Instructions for the task: Look through the records and copy each line that has "delay" in it.

= Beginning of Section =

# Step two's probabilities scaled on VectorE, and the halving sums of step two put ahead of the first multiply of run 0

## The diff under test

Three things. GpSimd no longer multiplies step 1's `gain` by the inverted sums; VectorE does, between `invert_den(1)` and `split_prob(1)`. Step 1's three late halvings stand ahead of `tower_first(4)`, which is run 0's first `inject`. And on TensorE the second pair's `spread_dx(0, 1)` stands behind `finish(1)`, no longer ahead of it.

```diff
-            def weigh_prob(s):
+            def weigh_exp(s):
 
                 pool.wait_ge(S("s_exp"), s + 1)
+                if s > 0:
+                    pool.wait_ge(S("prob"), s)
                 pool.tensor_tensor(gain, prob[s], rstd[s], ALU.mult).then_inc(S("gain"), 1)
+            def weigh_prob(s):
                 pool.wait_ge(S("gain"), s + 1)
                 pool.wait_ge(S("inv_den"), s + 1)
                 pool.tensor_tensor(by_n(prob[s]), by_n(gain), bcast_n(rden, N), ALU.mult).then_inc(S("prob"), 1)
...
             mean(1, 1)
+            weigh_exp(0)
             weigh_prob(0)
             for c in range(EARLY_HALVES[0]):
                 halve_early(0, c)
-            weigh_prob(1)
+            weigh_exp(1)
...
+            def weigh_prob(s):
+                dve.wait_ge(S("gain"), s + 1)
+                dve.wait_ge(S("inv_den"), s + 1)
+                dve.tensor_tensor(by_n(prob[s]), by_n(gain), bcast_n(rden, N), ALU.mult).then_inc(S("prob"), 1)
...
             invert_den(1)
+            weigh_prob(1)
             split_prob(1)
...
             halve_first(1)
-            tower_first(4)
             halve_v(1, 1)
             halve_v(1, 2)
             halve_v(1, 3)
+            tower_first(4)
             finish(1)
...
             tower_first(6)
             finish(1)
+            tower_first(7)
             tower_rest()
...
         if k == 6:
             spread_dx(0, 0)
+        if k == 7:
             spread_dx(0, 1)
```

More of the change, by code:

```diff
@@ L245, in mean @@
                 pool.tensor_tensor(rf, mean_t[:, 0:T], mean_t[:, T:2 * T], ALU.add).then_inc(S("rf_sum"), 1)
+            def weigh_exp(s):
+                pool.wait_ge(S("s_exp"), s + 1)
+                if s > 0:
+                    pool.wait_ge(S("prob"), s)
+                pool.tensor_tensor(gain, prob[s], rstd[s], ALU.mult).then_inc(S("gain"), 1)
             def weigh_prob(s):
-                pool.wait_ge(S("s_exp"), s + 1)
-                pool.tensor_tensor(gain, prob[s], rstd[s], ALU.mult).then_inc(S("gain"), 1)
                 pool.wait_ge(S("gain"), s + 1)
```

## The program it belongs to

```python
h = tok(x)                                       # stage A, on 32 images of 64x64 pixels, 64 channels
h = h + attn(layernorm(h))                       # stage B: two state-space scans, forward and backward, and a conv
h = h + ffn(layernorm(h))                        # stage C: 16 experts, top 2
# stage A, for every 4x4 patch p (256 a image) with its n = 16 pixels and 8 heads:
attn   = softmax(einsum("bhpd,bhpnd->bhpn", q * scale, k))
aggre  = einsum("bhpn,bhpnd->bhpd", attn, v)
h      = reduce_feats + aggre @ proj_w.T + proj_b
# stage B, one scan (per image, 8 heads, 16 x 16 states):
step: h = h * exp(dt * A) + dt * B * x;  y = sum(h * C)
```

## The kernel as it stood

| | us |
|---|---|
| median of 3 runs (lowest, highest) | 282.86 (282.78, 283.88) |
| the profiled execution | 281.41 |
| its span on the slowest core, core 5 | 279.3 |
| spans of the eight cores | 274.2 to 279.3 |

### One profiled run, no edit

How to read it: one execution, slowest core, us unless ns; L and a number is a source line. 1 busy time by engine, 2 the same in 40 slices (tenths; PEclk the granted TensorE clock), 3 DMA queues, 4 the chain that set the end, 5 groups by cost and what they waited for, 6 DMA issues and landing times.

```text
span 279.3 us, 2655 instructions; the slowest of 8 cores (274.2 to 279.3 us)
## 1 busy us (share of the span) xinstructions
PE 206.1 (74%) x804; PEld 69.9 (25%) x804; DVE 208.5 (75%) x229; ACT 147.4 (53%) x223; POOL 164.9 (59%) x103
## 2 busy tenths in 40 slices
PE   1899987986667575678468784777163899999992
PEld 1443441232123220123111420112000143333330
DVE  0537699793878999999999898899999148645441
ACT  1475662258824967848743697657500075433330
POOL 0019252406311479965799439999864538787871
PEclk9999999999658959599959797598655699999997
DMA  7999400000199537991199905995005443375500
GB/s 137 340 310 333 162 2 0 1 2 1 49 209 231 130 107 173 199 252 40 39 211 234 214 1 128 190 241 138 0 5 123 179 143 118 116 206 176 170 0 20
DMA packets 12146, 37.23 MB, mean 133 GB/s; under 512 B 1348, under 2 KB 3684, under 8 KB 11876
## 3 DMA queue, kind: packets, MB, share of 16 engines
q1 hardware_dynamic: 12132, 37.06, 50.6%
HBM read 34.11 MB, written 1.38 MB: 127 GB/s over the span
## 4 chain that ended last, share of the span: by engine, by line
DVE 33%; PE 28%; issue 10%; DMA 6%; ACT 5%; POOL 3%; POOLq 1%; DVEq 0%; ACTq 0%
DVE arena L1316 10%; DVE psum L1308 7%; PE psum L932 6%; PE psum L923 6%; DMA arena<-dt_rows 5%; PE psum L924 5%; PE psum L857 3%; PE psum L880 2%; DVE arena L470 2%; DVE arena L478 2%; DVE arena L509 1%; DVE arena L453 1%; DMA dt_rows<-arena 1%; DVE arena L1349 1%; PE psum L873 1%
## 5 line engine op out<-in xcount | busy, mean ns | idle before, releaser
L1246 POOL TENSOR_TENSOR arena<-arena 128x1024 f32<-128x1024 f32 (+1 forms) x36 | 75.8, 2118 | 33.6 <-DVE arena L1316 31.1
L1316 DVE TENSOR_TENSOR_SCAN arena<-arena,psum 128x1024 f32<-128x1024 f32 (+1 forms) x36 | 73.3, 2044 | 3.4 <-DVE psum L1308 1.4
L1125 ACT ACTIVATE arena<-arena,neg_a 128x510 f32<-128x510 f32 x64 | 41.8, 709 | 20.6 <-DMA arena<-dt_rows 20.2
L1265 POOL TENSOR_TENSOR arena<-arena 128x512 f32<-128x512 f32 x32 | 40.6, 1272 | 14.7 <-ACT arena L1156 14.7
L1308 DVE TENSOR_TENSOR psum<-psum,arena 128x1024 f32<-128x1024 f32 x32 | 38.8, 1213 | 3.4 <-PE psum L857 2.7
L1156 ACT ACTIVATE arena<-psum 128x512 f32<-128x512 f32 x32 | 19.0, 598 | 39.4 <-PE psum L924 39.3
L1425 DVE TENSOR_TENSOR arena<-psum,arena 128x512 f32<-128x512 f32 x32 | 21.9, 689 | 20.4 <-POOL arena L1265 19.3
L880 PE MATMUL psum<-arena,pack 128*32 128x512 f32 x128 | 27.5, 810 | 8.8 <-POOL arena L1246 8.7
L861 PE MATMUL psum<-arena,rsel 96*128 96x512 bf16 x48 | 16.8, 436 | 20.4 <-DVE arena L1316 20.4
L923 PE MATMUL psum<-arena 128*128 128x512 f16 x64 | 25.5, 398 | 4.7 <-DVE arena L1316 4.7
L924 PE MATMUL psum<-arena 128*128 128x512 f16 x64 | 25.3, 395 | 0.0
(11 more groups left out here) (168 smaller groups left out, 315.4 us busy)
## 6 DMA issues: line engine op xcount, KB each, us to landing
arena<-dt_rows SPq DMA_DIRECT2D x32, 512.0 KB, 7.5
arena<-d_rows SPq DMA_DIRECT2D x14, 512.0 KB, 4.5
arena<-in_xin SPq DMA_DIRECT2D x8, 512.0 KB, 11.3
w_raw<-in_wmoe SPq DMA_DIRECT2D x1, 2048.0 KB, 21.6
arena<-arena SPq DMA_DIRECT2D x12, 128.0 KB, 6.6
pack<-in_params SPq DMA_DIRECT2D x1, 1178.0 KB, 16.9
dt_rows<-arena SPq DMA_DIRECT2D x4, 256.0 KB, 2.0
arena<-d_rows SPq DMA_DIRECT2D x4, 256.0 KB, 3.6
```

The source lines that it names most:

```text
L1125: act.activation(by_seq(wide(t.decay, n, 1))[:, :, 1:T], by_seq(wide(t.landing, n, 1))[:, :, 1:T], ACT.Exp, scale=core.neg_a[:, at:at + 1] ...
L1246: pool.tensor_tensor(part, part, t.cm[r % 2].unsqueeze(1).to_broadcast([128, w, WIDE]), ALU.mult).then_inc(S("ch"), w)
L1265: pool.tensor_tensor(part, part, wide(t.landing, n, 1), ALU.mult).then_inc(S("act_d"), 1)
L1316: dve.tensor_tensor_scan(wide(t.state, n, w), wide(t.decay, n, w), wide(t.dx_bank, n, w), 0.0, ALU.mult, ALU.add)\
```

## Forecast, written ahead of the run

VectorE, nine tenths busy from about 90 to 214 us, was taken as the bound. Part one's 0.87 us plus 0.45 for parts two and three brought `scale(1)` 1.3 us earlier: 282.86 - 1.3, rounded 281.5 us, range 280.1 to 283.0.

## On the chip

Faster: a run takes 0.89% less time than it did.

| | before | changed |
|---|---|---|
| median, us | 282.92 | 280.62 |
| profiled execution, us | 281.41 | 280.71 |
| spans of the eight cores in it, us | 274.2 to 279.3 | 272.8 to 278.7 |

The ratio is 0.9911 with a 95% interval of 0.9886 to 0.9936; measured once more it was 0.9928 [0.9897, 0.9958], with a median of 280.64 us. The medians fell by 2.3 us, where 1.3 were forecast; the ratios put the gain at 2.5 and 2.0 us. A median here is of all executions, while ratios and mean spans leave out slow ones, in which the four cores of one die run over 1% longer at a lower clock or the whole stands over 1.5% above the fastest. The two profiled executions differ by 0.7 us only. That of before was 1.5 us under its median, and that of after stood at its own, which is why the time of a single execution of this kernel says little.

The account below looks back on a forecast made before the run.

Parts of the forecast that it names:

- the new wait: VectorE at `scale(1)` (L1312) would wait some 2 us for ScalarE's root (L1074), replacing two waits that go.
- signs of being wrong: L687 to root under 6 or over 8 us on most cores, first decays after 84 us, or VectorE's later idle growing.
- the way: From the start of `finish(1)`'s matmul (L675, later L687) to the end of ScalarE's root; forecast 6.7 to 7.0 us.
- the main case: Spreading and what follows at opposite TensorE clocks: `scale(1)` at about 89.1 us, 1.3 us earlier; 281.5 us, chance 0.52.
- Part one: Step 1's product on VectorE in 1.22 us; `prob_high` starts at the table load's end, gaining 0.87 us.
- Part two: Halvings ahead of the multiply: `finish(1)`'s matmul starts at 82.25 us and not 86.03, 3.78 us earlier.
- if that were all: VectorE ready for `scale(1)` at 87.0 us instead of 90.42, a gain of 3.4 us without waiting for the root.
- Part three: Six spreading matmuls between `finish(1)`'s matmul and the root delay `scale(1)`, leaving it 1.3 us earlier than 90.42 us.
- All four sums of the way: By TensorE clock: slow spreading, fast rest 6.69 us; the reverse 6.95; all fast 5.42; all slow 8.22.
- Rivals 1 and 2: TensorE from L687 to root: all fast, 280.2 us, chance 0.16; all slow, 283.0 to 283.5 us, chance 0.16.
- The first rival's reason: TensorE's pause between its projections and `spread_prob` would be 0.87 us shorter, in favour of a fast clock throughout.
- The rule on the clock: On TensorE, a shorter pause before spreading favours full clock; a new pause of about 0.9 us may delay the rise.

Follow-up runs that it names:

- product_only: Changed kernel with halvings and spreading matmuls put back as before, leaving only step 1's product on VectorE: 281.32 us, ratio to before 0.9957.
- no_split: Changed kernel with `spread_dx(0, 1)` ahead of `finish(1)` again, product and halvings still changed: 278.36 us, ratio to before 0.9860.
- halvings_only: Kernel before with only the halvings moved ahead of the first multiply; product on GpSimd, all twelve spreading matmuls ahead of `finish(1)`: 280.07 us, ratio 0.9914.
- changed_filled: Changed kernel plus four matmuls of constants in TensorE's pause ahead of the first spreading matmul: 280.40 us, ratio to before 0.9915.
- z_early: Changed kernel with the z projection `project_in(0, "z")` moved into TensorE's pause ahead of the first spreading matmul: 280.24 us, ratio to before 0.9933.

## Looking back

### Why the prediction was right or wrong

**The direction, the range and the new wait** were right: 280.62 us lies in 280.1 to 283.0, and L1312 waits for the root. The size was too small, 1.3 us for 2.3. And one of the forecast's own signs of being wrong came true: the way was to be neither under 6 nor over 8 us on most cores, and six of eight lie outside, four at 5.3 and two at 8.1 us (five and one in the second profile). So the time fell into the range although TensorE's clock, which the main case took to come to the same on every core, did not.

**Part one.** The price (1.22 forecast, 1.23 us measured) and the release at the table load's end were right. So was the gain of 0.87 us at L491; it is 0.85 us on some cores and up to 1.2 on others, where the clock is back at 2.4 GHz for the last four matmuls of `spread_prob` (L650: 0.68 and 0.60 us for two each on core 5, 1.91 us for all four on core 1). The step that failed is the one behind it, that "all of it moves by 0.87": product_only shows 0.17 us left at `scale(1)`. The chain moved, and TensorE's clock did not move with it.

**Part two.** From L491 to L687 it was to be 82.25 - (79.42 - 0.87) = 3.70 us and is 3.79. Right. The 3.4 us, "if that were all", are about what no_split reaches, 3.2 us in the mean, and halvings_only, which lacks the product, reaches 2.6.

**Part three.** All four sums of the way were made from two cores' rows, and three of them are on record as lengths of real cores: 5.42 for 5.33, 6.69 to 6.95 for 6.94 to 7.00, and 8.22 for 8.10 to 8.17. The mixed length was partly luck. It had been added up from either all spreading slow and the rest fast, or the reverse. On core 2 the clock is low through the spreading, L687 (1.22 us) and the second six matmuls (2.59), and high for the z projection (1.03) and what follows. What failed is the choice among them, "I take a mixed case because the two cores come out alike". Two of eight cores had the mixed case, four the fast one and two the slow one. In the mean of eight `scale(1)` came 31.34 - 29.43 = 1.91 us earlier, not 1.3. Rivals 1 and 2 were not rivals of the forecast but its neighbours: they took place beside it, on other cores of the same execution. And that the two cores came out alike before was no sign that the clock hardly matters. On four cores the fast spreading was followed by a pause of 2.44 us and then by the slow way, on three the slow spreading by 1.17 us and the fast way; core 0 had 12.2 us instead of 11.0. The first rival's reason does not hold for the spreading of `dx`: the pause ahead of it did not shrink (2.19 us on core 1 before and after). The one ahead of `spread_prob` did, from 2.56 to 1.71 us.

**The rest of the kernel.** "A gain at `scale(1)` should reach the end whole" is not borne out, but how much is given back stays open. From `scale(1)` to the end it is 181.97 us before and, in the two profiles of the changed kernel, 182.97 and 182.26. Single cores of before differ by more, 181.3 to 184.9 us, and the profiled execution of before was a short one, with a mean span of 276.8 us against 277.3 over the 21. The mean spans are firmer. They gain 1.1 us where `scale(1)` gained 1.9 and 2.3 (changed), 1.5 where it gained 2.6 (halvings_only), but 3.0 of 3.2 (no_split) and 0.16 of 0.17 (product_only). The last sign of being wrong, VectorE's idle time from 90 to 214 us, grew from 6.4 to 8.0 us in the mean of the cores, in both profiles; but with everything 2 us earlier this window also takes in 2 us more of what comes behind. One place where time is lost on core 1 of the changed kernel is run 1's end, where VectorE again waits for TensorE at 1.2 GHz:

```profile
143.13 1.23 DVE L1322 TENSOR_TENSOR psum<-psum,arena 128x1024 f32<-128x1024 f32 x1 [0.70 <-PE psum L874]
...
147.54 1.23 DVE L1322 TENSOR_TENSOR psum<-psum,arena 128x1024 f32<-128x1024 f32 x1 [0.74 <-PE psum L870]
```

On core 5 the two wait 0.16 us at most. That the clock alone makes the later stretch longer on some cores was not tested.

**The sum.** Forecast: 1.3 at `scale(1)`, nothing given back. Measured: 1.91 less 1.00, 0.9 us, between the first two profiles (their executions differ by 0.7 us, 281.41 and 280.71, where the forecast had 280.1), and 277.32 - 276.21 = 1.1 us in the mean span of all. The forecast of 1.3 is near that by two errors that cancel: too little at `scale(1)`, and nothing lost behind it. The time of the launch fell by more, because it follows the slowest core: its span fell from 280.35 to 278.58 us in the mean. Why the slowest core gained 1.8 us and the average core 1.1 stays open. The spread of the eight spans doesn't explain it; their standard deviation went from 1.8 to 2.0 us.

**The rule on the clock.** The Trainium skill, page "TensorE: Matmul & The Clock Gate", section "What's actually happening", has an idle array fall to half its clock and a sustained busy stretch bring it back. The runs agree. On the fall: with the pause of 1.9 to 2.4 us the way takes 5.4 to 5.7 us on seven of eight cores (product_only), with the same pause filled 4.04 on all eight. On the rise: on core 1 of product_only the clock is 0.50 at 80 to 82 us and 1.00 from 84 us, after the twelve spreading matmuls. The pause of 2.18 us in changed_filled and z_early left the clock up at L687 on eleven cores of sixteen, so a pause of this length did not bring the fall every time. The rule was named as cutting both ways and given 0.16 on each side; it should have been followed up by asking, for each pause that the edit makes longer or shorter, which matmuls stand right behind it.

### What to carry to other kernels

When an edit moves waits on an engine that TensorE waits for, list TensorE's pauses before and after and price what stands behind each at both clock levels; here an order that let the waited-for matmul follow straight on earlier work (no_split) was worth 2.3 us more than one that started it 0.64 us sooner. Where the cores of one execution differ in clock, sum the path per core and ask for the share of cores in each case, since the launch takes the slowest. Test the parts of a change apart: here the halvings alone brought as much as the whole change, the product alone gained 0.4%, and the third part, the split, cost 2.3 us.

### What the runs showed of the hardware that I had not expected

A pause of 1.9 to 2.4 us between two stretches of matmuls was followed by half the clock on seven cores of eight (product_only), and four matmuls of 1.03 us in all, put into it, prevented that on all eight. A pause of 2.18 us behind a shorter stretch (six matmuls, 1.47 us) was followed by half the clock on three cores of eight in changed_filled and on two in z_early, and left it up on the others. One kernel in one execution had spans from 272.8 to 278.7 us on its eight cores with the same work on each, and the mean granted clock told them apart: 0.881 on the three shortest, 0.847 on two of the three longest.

= End of Section =

Reply to the exercise:
- Part three: Six spreading matmuls between `finish(1)`'s matmul and the root delay `scale(1)`, leaving it 1.3 us earlier than 90.42 us.
- The rule on the clock: On TensorE, a shorter pause before spreading favours full clock; a new pause of about 0.9 us may delay the rise.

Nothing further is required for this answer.